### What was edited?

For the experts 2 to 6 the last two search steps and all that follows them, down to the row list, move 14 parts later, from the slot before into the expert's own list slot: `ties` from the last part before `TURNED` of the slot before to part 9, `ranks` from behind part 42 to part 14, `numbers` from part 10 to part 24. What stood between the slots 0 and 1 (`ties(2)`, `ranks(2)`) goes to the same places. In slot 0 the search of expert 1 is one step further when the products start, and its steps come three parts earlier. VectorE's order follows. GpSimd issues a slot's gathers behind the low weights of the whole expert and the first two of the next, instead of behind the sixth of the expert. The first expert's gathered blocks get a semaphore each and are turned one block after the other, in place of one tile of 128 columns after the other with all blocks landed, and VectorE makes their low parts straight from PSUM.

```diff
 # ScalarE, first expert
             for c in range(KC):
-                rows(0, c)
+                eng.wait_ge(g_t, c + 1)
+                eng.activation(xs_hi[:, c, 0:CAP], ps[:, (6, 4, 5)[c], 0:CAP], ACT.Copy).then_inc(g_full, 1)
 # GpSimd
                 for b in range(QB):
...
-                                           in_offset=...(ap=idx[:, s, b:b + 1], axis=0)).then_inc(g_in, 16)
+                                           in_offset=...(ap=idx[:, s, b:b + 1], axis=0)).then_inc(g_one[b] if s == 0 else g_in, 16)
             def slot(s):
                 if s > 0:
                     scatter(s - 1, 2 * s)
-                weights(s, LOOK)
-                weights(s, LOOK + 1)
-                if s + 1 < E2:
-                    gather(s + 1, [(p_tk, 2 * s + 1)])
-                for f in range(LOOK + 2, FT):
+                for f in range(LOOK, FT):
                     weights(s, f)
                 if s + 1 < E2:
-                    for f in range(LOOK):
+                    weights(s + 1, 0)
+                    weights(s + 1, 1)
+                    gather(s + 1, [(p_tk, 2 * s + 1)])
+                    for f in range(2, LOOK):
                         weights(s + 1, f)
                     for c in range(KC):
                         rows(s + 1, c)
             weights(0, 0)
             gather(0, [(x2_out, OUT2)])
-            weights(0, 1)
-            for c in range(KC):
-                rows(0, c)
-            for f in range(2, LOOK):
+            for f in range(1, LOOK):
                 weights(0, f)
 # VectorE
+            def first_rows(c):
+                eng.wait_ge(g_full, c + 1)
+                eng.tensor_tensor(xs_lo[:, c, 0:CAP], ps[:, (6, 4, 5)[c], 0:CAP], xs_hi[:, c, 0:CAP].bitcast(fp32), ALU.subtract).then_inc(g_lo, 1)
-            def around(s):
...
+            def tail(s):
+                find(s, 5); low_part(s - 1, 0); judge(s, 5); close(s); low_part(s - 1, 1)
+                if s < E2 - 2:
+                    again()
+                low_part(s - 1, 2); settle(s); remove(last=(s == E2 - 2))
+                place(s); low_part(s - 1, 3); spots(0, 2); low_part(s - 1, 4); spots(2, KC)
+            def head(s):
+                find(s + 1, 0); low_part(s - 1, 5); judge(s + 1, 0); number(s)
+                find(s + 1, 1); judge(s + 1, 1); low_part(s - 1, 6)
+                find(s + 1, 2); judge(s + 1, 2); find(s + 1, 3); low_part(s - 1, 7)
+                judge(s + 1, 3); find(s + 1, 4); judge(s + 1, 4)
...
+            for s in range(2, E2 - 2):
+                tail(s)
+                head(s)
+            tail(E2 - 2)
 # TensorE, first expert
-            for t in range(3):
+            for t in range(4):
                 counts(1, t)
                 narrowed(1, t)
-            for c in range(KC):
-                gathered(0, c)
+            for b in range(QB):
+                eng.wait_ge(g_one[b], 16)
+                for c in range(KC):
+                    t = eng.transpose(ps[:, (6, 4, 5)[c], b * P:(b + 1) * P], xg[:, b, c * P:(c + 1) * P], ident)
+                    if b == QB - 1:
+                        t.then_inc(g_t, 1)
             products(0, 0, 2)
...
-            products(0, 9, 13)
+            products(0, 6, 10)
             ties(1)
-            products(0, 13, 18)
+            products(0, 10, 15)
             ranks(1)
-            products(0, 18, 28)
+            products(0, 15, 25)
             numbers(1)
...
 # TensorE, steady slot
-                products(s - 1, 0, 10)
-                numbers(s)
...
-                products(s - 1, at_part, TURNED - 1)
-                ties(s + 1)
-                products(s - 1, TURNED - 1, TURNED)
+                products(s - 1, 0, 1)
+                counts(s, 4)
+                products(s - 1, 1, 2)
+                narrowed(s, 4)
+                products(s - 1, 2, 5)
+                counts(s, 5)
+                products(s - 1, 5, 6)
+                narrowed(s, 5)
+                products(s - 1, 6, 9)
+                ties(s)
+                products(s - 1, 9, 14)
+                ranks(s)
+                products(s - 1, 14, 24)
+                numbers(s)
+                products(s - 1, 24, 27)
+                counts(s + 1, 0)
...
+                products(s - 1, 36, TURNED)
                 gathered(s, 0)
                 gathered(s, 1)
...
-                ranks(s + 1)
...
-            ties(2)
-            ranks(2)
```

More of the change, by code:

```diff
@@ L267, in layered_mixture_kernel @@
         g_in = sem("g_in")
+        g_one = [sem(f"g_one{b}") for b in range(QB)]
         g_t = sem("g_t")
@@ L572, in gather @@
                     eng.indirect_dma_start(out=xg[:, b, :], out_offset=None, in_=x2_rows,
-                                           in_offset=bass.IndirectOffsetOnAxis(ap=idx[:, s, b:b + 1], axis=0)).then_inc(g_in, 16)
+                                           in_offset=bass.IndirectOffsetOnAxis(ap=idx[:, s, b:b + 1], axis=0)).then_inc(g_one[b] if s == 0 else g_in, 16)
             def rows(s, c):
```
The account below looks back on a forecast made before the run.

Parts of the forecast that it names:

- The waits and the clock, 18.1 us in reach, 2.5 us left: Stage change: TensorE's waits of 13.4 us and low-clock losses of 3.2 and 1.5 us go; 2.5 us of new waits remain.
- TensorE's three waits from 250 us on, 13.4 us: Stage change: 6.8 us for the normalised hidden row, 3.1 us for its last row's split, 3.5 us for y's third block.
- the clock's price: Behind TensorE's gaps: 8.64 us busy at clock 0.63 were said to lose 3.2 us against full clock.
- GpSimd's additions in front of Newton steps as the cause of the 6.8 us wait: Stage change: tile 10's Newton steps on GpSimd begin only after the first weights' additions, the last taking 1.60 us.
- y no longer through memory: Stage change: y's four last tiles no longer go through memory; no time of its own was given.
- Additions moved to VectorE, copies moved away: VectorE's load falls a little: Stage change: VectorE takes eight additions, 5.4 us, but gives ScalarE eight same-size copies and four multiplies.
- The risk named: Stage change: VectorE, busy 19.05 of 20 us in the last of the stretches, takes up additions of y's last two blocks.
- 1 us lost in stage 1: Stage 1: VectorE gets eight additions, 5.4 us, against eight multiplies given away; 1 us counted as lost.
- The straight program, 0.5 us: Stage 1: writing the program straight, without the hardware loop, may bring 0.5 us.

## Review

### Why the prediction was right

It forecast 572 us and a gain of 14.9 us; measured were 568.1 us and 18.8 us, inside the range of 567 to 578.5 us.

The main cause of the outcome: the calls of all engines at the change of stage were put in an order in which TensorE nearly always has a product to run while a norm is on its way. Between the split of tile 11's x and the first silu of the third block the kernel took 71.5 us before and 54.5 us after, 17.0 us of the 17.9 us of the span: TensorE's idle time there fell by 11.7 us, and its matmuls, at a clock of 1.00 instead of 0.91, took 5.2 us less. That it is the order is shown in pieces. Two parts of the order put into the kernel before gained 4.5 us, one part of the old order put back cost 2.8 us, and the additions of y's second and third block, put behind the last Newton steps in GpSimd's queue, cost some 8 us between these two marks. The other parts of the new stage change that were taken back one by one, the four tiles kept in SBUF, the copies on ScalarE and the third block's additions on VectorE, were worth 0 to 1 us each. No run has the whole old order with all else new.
****
Problem to solve
Line by line, write out the whole listing exactly.

Answer below
### What was edited?

For the experts 2 to 6 the last two search steps and all that follows them, down to the row list, move 14 parts later, from the slot before into the expert's own list slot: `ties` from the last part before `TURNED` of the slot before to part 9, `ranks` from behind part 42 to part 14, `numbers` from part 10 to part 24. What stood between the slots 0 and 1 (`ties(2)`, `ranks(2)`) goes to the same places. In slot 0 the search of expert 1 is one step further when the products start, and its steps come three parts earlier. VectorE's order follows. GpSimd issues a slot's gathers behind the low weights of the whole expert and the first two of the next, instead of behind the sixth of the expert. The first expert's gathered blocks get a semaphore each and are turned one block after the other, in place of one tile of 128 columns after the other with all blocks landed, and VectorE makes their low parts straight from PSUM.

```diff
 # ScalarE, first expert
             for c in range(KC):
-                rows(0, c)
+                eng.wait_ge(g_t, c + 1)
+                eng.activation(xs_hi[:, c, 0:CAP], ps[:, (6, 4, 5)[c], 0:CAP], ACT.Copy).then_inc(g_full, 1)
 # GpSimd
                 for b in range(QB):
...
-                                           in_offset=...(ap=idx[:, s, b:b + 1], axis=0)).then_inc(g_in, 16)
+                                           in_offset=...(ap=idx[:, s, b:b + 1], axis=0)).then_inc(g_one[b] if s == 0 else g_in, 16)
             def slot(s):
                 if s > 0:
                     scatter(s - 1, 2 * s)
-                weights(s, LOOK)
-                weights(s, LOOK + 1)
-                if s + 1 < E2:
-                    gather(s + 1, [(p_tk, 2 * s + 1)])
-                for f in range(LOOK + 2, FT):
+                for f in range(LOOK, FT):
                     weights(s, f)
                 if s + 1 < E2:
-                    for f in range(LOOK):
+                    weights(s + 1, 0)
+                    weights(s + 1, 1)
+                    gather(s + 1, [(p_tk, 2 * s + 1)])
+                    for f in range(2, LOOK):
                         weights(s + 1, f)
                     for c in range(KC):
                         rows(s + 1, c)
             weights(0, 0)
             gather(0, [(x2_out, OUT2)])
-            weights(0, 1)
-            for c in range(KC):
-                rows(0, c)
-            for f in range(2, LOOK):
+            for f in range(1, LOOK):
                 weights(0, f)
 # VectorE
+            def first_rows(c):
+                eng.wait_ge(g_full, c + 1)
+                eng.tensor_tensor(xs_lo[:, c, 0:CAP], ps[:, (6, 4, 5)[c], 0:CAP], xs_hi[:, c, 0:CAP].bitcast(fp32), ALU.subtract).then_inc(g_lo, 1)
-            def around(s):
...
+            def tail(s):
+                find(s, 5); low_part(s - 1, 0); judge(s, 5); close(s); low_part(s - 1, 1)
+                if s < E2 - 2:
+                    again()
+                low_part(s - 1, 2); settle(s); remove(last=(s == E2 - 2))
+                place(s); low_part(s - 1, 3); spots(0, 2); low_part(s - 1, 4); spots(2, KC)
+            def head(s):
+                find(s + 1, 0); low_part(s - 1, 5); judge(s + 1, 0); number(s)
+                find(s + 1, 1); judge(s + 1, 1); low_part(s - 1, 6)
+                find(s + 1, 2); judge(s + 1, 2); find(s + 1, 3); low_part(s - 1, 7)
+                judge(s + 1, 3); find(s + 1, 4); judge(s + 1, 4)
...
+            for s in range(2, E2 - 2):
+                tail(s)
+                head(s)
+            tail(E2 - 2)
 # TensorE, first expert
-            for t in range(3):
+            for t in range(4):
                 counts(1, t)
                 narrowed(1, t)
-            for c in range(KC):
-                gathered(0, c)
+            for b in range(QB):
+                eng.wait_ge(g_one[b], 16)
+                for c in range(KC):
+                    t = eng.transpose(ps[:, (6, 4, 5)[c], b * P:(b + 1) * P], xg[:, b, c * P:(c + 1) * P], ident)
+                    if b == QB - 1:
+                        t.then_inc(g_t, 1)
             products(0, 0, 2)
...
-            products(0, 9, 13)
+            products(0, 6, 10)
             ties(1)
-            products(0, 13, 18)
+            products(0, 10, 15)
             ranks(1)
-            products(0, 18, 28)
+            products(0, 15, 25)
             numbers(1)
...
 # TensorE, steady slot
-                products(s - 1, 0, 10)
-                numbers(s)
...
-                products(s - 1, at_part, TURNED - 1)
-                ties(s + 1)
-                products(s - 1, TURNED - 1, TURNED)
+                products(s - 1, 0, 1)
+                counts(s, 4)
+                products(s - 1, 1, 2)
+                narrowed(s, 4)
+                products(s - 1, 2, 5)
+                counts(s, 5)
+                products(s - 1, 5, 6)
+                narrowed(s, 5)
+                products(s - 1, 6, 9)
+                ties(s)
+                products(s - 1, 9, 14)
+                ranks(s)
+                products(s - 1, 14, 24)
+                numbers(s)
+                products(s - 1, 24, 27)
+                counts(s + 1, 0)
...
+                products(s - 1, 36, TURNED)
                 gathered(s, 0)
                 gathered(s, 1)
...
-                ranks(s + 1)
...
-            ties(2)
-            ranks(2)
```

More of the change, by code:

```diff
@@ L267, in layered_mixture_kernel @@
         g_in = sem("g_in")
+        g_one = [sem(f"g_one{b}") for b in range(QB)]
         g_t = sem("g_t")
@@ L572, in gather @@
                     eng.indirect_dma_start(out=xg[:, b, :], out_offset=None, in_=x2_rows,
-                                           in_offset=bass.IndirectOffsetOnAxis(ap=idx[:, s, b:b + 1], axis=0)).then_inc(g_in, 16)
+                                           in_offset=bass.IndirectOffsetOnAxis(ap=idx[:, s, b:b + 1], axis=0)).then_inc(g_one[b] if s == 0 else g_in, 16)
             def rows(s, c):
```
The account below looks back on a forecast made before the run.

Parts of the forecast that it names:

- The waits and the clock, 18.1 us in reach, 2.5 us left: Stage change: TensorE's waits of 13.4 us and low-clock losses of 3.2 and 1.5 us go; 2.5 us of new waits remain.
- TensorE's three waits from 250 us on, 13.4 us: Stage change: 6.8 us for the normalised hidden row, 3.1 us for its last row's split, 3.5 us for y's third block.
- the clock's price: Behind TensorE's gaps: 8.64 us busy at clock 0.63 were said to lose 3.2 us against full clock.
- GpSimd's additions in front of Newton steps as the cause of the 6.8 us wait: Stage change: tile 10's Newton steps on GpSimd begin only after the first weights' additions, the last taking 1.60 us.
- y no longer through memory: Stage change: y's four last tiles no longer go through memory; no time of its own was given.
- Additions moved to VectorE, copies moved away: VectorE's load falls a little: Stage change: VectorE takes eight additions, 5.4 us, but gives ScalarE eight same-size copies and four multiplies.
- The risk named: Stage change: VectorE, busy 19.05 of 20 us in the last of the stretches, takes up additions of y's last two blocks.
- 1 us lost in stage 1: Stage 1: VectorE gets eight additions, 5.4 us, against eight multiplies given away; 1 us counted as lost.
- The straight program, 0.5 us: Stage 1: writing the program straight, without the hardware loop, may bring 0.5 us.

## Review

### Why the prediction was right

It forecast 572 us and a gain of 14.9 us; measured were 568.1 us and 18.8 us, inside the range of 567 to 578.5 us.

The main cause of the outcome: the calls of all engines at the change of stage were put in an order in which TensorE nearly always has a product to run while a norm is on its way. Between the split of tile 11's x and the first silu of the third block the kernel took 71.5 us before and 54.5 us after, 17.0 us of the 17.9 us of the span: TensorE's idle time there fell by 11.7 us, and its matmuls, at a clock of 1.00 instead of 0.91, took 5.2 us less. That it is the order is shown in pieces. Two parts of the order put into the kernel before gained 4.5 us, one part of the old order put back cost 2.8 us, and the additions of y's second and third block, put behind the last Newton steps in GpSimd's queue, cost some 8 us between these two marks. The other parts of the new stage change that were taken back one by one, the four tiles kept in SBUF, the copies on ScalarE and the third block's additions on VectorE, were worth 0 to 1 us each. No run has the whole old order with all else new.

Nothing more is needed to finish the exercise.